Figure 1. Mean canker sizes were observed at 7 days after inoculation (DAI) with Geosmithia morbida isolates representing 2 genetic clusters, as were characterized in the studies by Hadziabdic et al. (2014) and Hadziabdic et al. (unpublished data, Supplementary Figure S1). In this study, 12 G. morbida isolates represented genetic cluster 1 and 13 G. morbida isolates represented genetic cluster 2. Within cluster or control group, treatment mean separations were made using least square mean estimates calculated from rank-transformed canker areas and differ significantly (P < 0.05; Tukey's honestly significant difference) when indicated with different letters. Mean canker areas and standard errors of genetic clusters and controls depicted here reflect non-transformed data measured across assays performed on both assayed trees.

FIGURE 2

Figure 2. Mean canker area observed across all G. morbida isolates. For each isolate, treatment mean separations were made using least square mean estimates calculated from rank-transformed canker areas and differ significantly (P < 0.05; Tukey's honestly significant difference) when indicated with different letters. Mean canker areas and standard errors depicted here reflect non-transformed data measured across both assayed trees.
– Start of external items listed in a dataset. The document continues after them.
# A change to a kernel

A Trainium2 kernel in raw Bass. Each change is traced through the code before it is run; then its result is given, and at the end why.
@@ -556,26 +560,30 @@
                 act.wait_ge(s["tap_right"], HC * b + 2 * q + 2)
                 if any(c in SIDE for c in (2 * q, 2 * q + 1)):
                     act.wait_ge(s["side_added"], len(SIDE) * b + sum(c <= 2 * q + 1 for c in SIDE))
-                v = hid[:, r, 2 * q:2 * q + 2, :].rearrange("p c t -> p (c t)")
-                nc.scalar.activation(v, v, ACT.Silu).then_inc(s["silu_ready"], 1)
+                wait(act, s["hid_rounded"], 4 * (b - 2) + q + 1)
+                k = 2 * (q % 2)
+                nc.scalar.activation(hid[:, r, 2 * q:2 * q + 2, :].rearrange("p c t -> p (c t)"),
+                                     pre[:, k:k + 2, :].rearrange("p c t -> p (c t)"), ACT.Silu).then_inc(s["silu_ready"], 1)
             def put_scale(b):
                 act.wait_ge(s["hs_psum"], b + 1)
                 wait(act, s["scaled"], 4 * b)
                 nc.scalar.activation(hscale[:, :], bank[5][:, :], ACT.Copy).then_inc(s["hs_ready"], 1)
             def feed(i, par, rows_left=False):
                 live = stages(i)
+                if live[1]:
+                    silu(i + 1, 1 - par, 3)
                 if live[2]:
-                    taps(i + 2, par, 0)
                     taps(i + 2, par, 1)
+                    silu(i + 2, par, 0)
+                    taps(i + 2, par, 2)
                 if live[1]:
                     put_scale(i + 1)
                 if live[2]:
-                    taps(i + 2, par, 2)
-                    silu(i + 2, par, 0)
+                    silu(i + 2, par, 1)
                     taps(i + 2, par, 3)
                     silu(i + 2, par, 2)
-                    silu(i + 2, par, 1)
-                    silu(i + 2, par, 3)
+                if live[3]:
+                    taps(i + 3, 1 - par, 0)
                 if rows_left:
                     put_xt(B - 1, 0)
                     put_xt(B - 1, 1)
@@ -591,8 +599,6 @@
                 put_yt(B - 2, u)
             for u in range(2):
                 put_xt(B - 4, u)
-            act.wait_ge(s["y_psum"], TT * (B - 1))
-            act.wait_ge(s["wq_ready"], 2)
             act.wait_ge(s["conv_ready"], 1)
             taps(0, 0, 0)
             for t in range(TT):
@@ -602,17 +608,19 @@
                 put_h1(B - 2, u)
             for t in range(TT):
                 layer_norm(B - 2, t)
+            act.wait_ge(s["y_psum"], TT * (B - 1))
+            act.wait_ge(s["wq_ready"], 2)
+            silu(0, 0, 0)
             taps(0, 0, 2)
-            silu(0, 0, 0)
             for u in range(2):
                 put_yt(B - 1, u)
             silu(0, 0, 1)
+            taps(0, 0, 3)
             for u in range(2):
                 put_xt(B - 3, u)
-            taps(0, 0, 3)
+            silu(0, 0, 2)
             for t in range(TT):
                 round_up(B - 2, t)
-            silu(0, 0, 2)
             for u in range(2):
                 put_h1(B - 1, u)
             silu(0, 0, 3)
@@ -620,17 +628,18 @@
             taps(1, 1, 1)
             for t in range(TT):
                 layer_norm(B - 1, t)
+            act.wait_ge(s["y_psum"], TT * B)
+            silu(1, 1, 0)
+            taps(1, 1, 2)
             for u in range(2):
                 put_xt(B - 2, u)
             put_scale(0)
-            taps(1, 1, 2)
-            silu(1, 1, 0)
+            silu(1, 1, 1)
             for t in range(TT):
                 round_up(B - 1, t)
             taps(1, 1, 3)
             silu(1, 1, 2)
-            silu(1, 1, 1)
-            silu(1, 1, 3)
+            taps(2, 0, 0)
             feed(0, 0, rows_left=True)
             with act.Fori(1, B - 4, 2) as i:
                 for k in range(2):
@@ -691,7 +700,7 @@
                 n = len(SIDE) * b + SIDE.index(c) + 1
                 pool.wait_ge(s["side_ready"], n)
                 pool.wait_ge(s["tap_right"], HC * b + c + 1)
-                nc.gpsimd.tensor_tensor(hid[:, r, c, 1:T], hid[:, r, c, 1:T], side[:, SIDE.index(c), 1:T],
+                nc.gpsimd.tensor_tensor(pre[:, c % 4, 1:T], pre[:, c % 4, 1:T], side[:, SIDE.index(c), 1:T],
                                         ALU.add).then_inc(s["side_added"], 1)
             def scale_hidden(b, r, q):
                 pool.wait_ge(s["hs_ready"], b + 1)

Finally, the observed mean canker areas differed when isolates were grouped by origin from different Juglans sp. hosts (P = 0.048). Mean canker area of isolates collected from Juglans major induced statistically smaller cankers when compared to isolates recovered from undetermined Juglans spp. (P = 0.045) but not from J. nigra (P = 0.134) (Figure 3). Cankers induced by the isolate recovered from Juglans microcarpa, which were excluded from statistical comparisons due to limited sample size, yielded intermediate-sized cankers averaging 225.81 ± 17.28 mm².

FIGURE 3

Figure 3. Mean canker area measured for lesions induced by G. morbida isolates that were grouped based on Juglans species host source as follows: undetermined Juglans spp., Juglans major, and Juglans nigra. Within species, treatment mean separations were made using least square mean estimates calculated from rank-transformed canker areas and differ significantly (P < 0.05; Tukey's honestly significant difference) when indicated with different letters. Non-transformed data and standard errors are presented.

Discussion

All tested G. morbida isolates induced canker formation. However, the geographic origin of the isolates (eastern vs. western origin) was not correlated to their virulence and could not be used to provide meaningful insights into the different disease outcomes observed between the two regions. While our data indicate that G. morbida isolates assigned to genetic cluster 2 (mixture of eastern and western isolates) yielded cankers with a larger mean size than isolates in cluster 1 (western isolates only), the virulence of G. morbida may only be partially explained by their genetic grouping into distinct clusters (clustering herein was based on G. morbida microsatellites, Hadziabdic et al., 2014, unpublished data). Isolates belonging to the same cluster induced a wide range of canker sizes. After 7 days, canker areas induced by G. morbida isolates in cluster 2 ranged in size from 36 to 287 mm² (from isolates GM11 and GM293, respectively) compared with canker areas from 72 to 225 mm² (isolates GM140 and GM156, respectively) induced by G. morbida isolates from cluster 1. Overall, G. morbida isolates from genetic cluster 2 yielded cankers that were more variable in size than isolates from genetic cluster 1. Significant differences were observed among mean canker sizes according to the states from which the G. morbida isolates were collected. Given the variability observed in canker sizes at 7 DAT, however, state provenance of the isolates was not a reliable predictor of potential virulence. This observation is further evidence in support of the hypothesis that multiple introductions of G. morbida have occurred across time and which have originated from multiple locations (Hadziabdic et al., 2014; Zerillo et al., 2014). Given the lack of statistical significance observed when comparing canker sizes induced by western vs. eastern isolates, our hypothesis for explaining the greater TCD severity seen in the western localities was not supported by these laboratory assays. Similarly, results do not support anecdotal observations that G. morbida has been less virulent in the eastern United States. Factors, including environmental conditions, host-plant genetics, and interactions with other fungi and microorganisms, are likely to contribute to virulence across the distributed range of G. morbida. We also acknowledged that the lack of resolution could be partly due to the low number of isolates from eastern (n = 7) in comparison with western (n = 18) states.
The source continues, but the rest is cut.